The Fourth Estate as it’s sometimes known, is a key part of our political process.  It works by finding out what is happening and informing its readers accordingly by reportage and commentary.  If however, they become a power in their own right, able to control the narrative, and, by engaging in a variety of illegal activities, to find out the private details of anyone they wish, this becomes damaging to our society.  Who is there to report on them? If the politicians themselves are frightened to discuss this and to propose actions to control it, then this becomes a serious problem for all of us.  Effectively, voting in someone at a general election ostensibly to represent our interests becomes a nonsense: they dare not if it risks offending the beliefs or prejudices of our media proprietors. 

An example is the prison system.  The system is in crisis.  Rotten and infested gaols; people locked up for 23 hours a day; overcrowding; rampant drug abuse and almost non-existent rehabilitation are just some of the problems.  Yet attempts by ministers to reform the system hampered – no, not hampered, stopped – by a handful of editors who believe that prisons are holiday camps, full of hardened criminals and murderers and vigorously attack any proposals to bring the system into the twentieth century let alone the twenty first.  So instead of a reasoned debate on our prison system and how we might learn from the Dutch for example who are closing and selling off many of theirs, we have paralysis (indeed, how many of their readers even know of the Dutch experience?).  Prison reform is a debate we do not have.  It is unlikely to appear in the general election debates both parties being obsessed with ‘law and order’ and terrified (of the media?) describing them as ‘soft on crime’.  

Some have a cosy belief in the BBC but this organisation has been systematically attacked, its funding cut and right wing board members appointed to control its reporting.  Although there are some brave journalists, it has been seriously and deliberately weakened.  Members of the various Tufton Street organisations for example, appear regularly on our screens, in radio interviews and as panellists on political shows.

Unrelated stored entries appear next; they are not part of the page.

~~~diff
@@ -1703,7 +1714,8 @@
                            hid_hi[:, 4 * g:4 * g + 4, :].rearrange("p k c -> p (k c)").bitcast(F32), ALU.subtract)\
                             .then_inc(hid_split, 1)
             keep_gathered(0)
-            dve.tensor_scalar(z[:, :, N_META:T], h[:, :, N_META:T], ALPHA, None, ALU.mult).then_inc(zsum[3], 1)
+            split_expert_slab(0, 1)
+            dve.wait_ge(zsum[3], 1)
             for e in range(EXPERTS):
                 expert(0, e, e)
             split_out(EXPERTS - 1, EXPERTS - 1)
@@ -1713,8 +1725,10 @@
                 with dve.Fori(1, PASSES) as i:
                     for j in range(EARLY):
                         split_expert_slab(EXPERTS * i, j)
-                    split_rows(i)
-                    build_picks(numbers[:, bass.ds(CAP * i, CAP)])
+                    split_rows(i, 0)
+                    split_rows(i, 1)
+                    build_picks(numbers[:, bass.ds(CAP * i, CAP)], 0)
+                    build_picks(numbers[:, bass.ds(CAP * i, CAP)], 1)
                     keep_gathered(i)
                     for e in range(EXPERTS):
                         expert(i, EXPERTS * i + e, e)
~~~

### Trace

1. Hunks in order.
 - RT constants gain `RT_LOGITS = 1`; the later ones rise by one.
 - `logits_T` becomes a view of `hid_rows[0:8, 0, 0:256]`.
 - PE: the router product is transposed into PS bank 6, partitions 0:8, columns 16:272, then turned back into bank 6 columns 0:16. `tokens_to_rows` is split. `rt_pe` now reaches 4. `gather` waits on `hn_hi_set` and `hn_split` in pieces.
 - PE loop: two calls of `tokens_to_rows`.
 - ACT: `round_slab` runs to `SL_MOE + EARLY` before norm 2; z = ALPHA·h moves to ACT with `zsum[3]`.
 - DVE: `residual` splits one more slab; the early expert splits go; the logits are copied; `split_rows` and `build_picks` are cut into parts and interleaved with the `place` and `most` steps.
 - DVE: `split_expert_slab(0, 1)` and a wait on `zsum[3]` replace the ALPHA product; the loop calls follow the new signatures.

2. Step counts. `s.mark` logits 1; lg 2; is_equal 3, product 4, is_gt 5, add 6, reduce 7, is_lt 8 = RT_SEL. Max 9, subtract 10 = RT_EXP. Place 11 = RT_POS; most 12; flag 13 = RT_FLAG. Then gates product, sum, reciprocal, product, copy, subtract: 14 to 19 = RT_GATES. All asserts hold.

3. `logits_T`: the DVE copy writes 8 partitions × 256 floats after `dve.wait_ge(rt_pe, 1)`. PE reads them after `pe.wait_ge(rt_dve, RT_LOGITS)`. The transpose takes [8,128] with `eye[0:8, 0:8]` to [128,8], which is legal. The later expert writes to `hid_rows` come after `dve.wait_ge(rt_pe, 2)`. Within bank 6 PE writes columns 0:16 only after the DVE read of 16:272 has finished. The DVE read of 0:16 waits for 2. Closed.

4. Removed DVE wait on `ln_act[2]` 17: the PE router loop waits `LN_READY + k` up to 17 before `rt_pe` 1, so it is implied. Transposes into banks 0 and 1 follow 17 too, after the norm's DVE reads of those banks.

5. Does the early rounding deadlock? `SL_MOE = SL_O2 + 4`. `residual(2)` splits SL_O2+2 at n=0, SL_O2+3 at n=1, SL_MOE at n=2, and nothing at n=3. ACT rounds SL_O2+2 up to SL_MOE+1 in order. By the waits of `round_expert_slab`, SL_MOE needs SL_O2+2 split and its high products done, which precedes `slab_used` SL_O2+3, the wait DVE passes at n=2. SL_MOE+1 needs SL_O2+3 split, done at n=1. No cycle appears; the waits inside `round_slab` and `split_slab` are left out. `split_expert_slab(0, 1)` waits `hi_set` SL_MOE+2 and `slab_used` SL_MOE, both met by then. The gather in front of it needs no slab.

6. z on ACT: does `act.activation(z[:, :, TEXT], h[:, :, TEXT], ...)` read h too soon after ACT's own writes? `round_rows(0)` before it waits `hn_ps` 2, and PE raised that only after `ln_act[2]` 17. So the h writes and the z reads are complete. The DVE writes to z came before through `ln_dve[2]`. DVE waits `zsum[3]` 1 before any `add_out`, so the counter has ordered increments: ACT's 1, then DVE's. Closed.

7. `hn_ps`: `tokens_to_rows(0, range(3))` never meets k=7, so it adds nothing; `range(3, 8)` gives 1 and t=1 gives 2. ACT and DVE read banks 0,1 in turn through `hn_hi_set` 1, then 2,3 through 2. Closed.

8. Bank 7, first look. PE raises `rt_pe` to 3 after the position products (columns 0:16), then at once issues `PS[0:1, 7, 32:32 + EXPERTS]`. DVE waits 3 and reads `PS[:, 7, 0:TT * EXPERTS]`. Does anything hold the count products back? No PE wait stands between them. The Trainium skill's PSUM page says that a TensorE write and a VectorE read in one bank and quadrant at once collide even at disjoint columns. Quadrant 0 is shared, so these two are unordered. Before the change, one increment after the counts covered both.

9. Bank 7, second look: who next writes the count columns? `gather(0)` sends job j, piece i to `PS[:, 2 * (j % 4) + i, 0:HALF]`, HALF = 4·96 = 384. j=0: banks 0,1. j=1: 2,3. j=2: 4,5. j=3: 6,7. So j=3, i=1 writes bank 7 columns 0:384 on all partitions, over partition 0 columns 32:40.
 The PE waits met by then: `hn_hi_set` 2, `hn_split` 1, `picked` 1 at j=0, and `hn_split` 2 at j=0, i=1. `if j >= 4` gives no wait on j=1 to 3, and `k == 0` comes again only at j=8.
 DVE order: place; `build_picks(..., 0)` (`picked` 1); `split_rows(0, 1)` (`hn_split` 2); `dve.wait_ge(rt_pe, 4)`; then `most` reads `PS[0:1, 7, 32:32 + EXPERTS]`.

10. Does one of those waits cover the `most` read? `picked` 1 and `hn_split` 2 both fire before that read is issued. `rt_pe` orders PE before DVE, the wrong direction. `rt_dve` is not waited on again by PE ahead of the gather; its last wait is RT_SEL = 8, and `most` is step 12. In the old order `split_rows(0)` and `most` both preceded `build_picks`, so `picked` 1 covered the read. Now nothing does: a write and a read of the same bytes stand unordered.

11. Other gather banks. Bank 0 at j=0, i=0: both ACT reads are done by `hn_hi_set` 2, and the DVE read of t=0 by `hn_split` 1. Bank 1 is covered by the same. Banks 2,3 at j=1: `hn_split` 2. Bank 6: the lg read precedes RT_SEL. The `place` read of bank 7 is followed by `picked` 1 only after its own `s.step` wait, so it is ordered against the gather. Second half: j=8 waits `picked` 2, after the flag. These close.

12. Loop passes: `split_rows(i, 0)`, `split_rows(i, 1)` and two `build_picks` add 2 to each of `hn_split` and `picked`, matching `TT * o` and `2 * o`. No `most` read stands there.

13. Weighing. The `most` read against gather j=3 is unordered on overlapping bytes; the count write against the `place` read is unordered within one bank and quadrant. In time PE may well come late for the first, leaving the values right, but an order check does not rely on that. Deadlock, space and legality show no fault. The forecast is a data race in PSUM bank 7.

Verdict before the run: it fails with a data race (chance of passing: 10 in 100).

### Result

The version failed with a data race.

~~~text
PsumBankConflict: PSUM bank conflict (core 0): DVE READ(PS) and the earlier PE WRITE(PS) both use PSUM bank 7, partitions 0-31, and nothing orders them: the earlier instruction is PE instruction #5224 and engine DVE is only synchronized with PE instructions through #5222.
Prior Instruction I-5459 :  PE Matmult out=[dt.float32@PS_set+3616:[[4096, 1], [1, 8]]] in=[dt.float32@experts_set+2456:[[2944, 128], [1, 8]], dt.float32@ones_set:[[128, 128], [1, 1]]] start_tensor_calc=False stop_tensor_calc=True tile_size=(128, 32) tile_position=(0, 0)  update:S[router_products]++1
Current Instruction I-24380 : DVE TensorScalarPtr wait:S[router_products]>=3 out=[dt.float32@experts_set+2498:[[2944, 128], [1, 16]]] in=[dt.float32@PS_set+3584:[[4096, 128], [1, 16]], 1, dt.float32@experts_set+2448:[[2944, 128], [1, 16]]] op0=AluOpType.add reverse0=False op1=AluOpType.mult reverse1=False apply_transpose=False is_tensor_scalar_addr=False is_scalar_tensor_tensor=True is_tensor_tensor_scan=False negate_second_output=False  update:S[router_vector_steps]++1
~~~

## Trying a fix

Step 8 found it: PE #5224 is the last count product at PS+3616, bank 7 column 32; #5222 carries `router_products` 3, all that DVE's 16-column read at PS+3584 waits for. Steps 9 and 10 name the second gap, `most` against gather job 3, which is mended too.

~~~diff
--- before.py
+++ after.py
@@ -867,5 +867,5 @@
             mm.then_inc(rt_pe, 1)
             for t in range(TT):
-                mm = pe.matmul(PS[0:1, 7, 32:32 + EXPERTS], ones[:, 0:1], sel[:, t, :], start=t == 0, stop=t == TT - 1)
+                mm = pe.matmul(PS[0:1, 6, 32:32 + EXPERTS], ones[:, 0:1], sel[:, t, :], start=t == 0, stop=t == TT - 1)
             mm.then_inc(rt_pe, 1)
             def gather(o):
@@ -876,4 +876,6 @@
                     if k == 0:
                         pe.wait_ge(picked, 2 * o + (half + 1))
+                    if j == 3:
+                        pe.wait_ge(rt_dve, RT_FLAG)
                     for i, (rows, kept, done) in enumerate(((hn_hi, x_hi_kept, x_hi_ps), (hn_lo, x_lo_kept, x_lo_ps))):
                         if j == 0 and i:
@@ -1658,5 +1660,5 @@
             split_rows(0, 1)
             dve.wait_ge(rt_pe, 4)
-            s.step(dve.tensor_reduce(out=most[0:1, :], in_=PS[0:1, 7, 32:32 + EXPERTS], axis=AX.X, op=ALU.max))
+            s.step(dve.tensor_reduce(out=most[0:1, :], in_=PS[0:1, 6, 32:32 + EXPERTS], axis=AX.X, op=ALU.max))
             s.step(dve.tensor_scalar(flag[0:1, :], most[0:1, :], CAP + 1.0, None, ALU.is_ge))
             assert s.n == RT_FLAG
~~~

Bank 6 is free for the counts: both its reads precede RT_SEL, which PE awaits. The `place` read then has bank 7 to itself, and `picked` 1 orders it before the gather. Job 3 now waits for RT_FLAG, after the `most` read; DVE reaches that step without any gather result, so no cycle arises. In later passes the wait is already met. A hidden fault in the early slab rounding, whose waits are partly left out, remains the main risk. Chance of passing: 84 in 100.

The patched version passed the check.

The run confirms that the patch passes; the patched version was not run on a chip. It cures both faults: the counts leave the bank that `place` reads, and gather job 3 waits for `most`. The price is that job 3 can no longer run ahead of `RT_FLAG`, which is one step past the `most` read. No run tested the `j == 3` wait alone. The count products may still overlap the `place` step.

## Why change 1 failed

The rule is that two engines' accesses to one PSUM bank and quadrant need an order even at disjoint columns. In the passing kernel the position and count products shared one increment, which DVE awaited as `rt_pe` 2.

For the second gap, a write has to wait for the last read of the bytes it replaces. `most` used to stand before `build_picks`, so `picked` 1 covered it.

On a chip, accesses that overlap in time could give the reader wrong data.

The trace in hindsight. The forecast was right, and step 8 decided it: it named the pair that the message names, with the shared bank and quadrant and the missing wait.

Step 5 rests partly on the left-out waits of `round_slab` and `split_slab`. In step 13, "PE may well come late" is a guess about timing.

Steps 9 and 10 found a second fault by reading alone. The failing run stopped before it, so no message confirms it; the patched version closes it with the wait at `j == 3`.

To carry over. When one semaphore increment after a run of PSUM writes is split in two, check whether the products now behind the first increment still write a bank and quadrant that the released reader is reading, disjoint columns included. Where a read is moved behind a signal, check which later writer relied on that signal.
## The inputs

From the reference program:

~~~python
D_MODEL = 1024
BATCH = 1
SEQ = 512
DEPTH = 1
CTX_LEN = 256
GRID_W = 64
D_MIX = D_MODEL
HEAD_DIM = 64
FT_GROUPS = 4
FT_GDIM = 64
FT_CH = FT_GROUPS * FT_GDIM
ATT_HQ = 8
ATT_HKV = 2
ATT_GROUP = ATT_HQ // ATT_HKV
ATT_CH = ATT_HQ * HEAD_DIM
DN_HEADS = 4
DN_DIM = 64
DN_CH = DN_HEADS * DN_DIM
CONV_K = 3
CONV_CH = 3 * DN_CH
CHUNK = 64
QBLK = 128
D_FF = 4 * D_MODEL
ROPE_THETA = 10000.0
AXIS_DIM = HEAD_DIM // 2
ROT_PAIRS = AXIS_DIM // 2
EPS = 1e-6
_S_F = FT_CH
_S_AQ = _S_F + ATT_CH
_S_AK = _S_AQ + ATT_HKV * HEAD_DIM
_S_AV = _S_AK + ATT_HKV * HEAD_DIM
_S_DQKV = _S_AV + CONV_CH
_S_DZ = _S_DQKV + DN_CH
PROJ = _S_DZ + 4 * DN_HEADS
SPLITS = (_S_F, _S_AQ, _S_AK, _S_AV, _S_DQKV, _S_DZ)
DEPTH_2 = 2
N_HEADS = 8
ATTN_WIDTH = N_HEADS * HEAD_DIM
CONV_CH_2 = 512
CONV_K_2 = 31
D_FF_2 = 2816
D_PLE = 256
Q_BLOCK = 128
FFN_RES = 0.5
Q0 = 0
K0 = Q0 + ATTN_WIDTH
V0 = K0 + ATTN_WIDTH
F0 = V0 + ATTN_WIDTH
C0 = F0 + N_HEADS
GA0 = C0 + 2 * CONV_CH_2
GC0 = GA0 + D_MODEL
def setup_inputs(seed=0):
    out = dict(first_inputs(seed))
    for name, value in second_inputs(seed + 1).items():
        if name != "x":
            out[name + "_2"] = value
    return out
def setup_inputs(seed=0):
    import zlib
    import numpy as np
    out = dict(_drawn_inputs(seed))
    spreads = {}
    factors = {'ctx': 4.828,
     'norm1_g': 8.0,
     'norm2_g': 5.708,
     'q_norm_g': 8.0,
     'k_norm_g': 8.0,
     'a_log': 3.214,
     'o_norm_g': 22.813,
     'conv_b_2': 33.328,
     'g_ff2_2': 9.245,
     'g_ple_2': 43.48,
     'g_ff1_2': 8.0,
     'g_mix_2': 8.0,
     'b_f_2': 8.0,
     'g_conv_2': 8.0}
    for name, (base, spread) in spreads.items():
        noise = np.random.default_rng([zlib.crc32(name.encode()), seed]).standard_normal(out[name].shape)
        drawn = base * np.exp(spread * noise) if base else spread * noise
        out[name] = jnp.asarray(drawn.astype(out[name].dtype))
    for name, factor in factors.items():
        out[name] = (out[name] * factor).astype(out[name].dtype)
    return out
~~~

One such organisation, the so-called ‘Institute’ of Economic Affairs, is a front organisation for mostly American right wing organisations yet never is one of their people asked ‘who funds you?’ They are allowed to pose as some kind of respectable ‘institute’ without the BBC interviewers ever asking this fundamental question (who funds them is never revealed).

It may seem a long way from Hugh Grant to prisons.   But they both reflect in their different ways, how a handful of overseas media barons can manipulate the law to their own benefit, control the political process and who used a variety of illegal activities to set about any politician who dared to threaten their hegemony.  The claim now is that times have changed.  They no longer use illegal means to blag, burgle, bribe or steal to get their stories they say.  Then why spend north of £1bn to prevent it ever coming to court?  

In all fairness to the tabloids, it has to be noted that these publications are read by millions and are piled up in supermarkets and on newsstands. The public has known of these intrusions but continues to buy and read the results. The proprietors might fairly say ‘we are providing what the public wants to read’. If the public is not repelled by what we do, why should we be concerned?

What we read and what we see on our screens, substantially shapes what we know of the world.  In Israel for example, the average Israeli knows very little of the destruction in Gaza.  In Russia, few Russians know of the enormous death toll of their men on the front line in Ukraine.  Perhaps in the UK we should be a little more concerned about how we, and our famed legal process, are so easily manipulated by a handful of overseas individuals? Shouldn’t we be a lot more concerned about the integrity and honesty of the media world and their owners?